10
votes

I'm experiencing the so-called Timeout performing HGET company:product:settings, inst: 1, queue: 8, qu=0, qs=8, qc=0, wr=0/0, in=79/1 timeout exception.

It's strange because the same Redis instance and in the same machine is storing data, but it's a specific application which throws this exception. Update: In fact, the same application, one line above receives data from Redis. The issue is with HGET.

Also, I've increased timeouts on multiplexer configuration to 6 seconds with no luck.

In addition, I've checked that IDatabase instance has IsConnected with true value.

How to interpret these error messages and what's the issue behind the whole timeout?

Some background...

I've successfully fixed the issue changing when some code section gets a database (i.e. multiplexer.GetDatabase()).

While multiplexer has an instance per AppDomain as described in StackExchange.Redis documentation, many inversion of control components are creating many instances of IDatabase in their own code. That is, IDatabase instance isn't shared.

Actual code is performing a ListRightPopLeftPush, and after that, it's instantiating an inversion of control component which reads a hash key during component instatiation. If instantiate the whole component before doing the so-called ListRightPopLeftPush, then the whole HashGet won't throw the timeout exception.

It seems like even when ListRightPopLeftPush is executed from other IDatabase instance, it produces some kind of issue in the next IDatabase instance when it comes to perform read operations.
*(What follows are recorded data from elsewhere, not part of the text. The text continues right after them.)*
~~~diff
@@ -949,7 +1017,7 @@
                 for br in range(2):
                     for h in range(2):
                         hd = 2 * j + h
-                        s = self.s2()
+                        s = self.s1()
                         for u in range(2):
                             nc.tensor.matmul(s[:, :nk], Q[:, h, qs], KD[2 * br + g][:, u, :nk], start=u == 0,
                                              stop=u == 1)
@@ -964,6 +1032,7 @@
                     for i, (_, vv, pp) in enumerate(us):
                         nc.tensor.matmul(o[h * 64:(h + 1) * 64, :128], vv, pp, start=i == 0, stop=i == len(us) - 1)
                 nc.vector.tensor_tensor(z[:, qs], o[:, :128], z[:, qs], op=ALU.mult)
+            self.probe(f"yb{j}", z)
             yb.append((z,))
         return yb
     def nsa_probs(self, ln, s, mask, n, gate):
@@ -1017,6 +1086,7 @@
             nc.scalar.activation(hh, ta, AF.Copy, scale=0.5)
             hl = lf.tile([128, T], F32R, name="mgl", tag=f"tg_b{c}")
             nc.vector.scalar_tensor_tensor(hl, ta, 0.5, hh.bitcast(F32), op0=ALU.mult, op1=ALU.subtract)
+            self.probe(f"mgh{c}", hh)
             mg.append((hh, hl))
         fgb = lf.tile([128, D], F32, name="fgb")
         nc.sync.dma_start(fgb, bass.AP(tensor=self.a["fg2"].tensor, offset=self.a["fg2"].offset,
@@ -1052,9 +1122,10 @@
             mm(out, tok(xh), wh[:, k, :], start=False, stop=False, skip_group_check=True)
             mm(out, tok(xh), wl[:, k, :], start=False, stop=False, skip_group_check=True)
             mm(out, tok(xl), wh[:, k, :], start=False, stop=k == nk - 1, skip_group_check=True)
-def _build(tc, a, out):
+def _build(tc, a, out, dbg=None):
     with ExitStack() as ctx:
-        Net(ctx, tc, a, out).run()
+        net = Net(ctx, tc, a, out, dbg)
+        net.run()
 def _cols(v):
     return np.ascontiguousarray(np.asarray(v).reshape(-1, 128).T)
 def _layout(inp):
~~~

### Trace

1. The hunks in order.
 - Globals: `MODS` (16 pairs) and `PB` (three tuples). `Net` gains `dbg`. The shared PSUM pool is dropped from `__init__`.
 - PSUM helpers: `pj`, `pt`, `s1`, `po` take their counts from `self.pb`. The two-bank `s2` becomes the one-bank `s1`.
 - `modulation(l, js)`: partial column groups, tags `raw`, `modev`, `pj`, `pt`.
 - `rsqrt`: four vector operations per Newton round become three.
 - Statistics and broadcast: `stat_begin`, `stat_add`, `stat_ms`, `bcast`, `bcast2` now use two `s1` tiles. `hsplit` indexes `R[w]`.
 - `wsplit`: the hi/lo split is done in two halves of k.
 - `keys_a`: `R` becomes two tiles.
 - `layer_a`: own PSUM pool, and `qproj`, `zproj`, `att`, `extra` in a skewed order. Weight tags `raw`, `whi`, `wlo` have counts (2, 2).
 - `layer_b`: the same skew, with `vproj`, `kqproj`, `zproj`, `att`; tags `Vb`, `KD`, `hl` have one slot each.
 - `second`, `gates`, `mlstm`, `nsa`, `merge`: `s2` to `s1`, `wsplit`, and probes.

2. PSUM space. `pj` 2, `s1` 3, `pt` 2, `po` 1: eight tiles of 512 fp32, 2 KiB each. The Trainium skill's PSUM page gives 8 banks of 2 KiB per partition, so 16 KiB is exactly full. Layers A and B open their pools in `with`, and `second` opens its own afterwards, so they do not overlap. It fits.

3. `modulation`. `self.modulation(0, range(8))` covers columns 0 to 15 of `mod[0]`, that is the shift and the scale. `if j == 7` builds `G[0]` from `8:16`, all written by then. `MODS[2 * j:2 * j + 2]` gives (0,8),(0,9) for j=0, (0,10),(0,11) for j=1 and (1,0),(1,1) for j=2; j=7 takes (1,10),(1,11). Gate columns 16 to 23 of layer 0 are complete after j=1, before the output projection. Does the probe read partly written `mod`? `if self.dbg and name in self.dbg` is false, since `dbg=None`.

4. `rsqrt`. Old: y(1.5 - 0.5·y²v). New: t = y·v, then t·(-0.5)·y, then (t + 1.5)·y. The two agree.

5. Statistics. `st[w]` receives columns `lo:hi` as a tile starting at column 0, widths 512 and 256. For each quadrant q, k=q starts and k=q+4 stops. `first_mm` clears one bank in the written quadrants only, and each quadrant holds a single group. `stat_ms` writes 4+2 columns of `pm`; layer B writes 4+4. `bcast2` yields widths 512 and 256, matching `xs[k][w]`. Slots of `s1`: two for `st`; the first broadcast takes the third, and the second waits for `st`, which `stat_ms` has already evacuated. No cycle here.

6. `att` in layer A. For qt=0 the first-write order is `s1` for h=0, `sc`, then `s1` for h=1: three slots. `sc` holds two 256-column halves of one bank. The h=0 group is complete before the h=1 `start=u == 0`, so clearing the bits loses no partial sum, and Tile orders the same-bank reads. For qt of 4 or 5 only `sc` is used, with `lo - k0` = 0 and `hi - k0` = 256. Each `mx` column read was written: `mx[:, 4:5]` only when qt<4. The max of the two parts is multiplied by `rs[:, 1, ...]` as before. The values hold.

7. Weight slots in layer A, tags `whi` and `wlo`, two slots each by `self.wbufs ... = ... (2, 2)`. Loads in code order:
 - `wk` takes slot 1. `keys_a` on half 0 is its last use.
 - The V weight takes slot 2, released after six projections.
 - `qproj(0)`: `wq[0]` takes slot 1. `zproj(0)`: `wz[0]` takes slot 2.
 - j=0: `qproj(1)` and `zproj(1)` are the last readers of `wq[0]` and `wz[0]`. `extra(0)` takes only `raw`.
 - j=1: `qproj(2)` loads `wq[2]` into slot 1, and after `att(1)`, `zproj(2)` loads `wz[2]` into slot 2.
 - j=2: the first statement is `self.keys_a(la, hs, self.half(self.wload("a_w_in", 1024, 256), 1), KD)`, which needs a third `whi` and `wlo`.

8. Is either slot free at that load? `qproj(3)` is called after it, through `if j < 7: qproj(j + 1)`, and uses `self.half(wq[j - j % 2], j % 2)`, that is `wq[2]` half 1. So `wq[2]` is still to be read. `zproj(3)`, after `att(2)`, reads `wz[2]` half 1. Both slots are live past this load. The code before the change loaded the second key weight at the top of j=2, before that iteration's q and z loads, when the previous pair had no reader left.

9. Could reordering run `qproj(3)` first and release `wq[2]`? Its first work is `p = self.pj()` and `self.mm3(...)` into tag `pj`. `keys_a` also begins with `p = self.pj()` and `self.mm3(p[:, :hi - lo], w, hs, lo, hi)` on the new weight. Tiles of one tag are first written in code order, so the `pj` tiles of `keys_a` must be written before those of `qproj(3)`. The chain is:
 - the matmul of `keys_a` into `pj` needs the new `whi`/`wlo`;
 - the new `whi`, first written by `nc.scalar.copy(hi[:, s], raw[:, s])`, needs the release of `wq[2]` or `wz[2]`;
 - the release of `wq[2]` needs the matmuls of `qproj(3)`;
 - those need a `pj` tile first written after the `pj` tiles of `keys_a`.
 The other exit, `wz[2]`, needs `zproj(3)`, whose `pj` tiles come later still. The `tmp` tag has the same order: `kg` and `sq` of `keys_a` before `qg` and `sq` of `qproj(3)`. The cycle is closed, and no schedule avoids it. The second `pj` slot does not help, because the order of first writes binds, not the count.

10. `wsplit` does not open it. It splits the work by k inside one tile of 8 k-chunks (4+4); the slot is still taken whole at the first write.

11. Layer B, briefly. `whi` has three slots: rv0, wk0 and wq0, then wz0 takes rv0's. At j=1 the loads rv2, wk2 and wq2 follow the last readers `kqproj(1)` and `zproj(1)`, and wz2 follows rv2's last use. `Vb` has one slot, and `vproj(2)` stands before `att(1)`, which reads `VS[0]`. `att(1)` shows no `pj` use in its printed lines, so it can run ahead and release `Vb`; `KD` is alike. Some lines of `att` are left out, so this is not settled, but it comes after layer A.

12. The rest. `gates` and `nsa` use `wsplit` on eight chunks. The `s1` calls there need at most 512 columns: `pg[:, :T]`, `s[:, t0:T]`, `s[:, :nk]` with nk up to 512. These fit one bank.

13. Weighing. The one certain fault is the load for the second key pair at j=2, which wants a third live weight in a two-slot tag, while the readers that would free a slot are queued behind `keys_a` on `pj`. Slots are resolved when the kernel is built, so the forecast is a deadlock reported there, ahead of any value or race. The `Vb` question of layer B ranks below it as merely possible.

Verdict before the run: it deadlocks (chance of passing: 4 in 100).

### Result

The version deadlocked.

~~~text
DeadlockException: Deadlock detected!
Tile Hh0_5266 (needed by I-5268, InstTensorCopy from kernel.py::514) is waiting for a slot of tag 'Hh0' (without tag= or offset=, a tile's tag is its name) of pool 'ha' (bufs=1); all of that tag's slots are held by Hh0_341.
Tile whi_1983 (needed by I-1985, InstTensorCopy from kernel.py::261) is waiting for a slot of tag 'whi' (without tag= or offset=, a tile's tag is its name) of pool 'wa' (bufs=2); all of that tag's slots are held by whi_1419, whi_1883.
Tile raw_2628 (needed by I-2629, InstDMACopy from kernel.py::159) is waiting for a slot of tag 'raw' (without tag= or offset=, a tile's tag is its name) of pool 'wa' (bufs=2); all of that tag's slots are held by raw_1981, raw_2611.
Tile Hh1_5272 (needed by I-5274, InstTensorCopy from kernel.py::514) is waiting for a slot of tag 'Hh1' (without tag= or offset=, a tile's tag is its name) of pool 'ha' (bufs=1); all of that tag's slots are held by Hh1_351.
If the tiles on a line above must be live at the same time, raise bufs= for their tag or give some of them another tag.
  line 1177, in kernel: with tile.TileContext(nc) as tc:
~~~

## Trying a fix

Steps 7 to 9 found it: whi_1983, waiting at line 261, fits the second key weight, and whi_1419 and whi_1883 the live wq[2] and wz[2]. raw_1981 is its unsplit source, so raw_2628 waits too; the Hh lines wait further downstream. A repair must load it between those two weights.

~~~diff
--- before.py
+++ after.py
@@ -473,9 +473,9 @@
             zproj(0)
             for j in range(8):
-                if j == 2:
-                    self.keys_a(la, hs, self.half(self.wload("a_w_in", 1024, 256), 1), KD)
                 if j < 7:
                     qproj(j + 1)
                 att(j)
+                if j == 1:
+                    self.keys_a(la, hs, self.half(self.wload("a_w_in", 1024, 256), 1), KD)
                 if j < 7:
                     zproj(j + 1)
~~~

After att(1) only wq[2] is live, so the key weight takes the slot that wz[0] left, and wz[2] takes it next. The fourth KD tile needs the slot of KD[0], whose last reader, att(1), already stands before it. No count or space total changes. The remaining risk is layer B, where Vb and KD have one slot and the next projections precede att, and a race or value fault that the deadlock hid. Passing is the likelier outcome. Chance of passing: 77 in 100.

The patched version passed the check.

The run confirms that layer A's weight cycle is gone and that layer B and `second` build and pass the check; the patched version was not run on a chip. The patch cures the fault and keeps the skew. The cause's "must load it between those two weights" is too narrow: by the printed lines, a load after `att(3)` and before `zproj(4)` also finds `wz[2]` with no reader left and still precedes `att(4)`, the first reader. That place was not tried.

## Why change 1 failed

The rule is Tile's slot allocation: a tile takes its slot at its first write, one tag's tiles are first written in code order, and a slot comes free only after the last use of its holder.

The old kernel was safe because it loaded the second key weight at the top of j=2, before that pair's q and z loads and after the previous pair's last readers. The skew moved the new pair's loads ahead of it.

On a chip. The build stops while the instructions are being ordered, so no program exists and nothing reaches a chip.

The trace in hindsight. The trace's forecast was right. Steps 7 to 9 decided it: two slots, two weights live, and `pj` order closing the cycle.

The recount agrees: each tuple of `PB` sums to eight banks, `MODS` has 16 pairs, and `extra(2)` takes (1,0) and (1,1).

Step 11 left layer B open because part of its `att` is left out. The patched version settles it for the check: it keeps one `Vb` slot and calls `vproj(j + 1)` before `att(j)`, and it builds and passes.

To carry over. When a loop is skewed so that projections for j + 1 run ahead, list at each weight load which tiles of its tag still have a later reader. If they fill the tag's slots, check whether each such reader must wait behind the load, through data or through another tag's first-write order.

Anyway, my fix doesn't answer the question. I've just added more detailed info to let us find what's the issue and its own solution.

Update

Anyway, the above "fix" won't fix further read accesses to Redis. I'm getting the same timeout exception in further calls. And now in paramater found in exception's message says 60/1.

1
The in=79/1 tells me that there is data available and that a reader is processing it; I will need to check to see if there is any way the reader could be stalled here.Marc Gravell♦
@MarcGravell Hey, and how you want to check that? Anyway, this is code at work, we should check that next monday...Matías Fidemraizer
@MarcGravell Nevermind, I understand you're going to check in some test ;)Matías Fidemraizer
@MarcGravell Did you get any clue about what's behind the issue? If you need further details you can ask for them and I'll add them to the questionMatías Fidemraizer
@MarcGravell I've added new details because I could "fix" the issue changing some execution order in my code. Maybe this gives you more info...Matías Fidemraizer

1 Answers

7
votes

Based on a long discussion in chat, and a lot of digging, it looks like in some obscure scenarios the TPL is hijacking the dedicated reader thread when we are doing things like .TrySetResult (which: we do often). This causes an instant deadlock if you make a synchronous call, since it can't possibly process any socket data if it is busy waiting for a task to complete (which would only ever be completed by itself). We do actually have code in place specifically to prevent this, but it looks like the workaround actually forces it to happen in some other scenarios. Which... is horrible. I will see what I can find. But basically, the problem is that currently, in some limited scenarios, TaskCompletionSource.TrySetResult is giving power to the TPL to run synchronous continuations. This includes Task.WhenAny.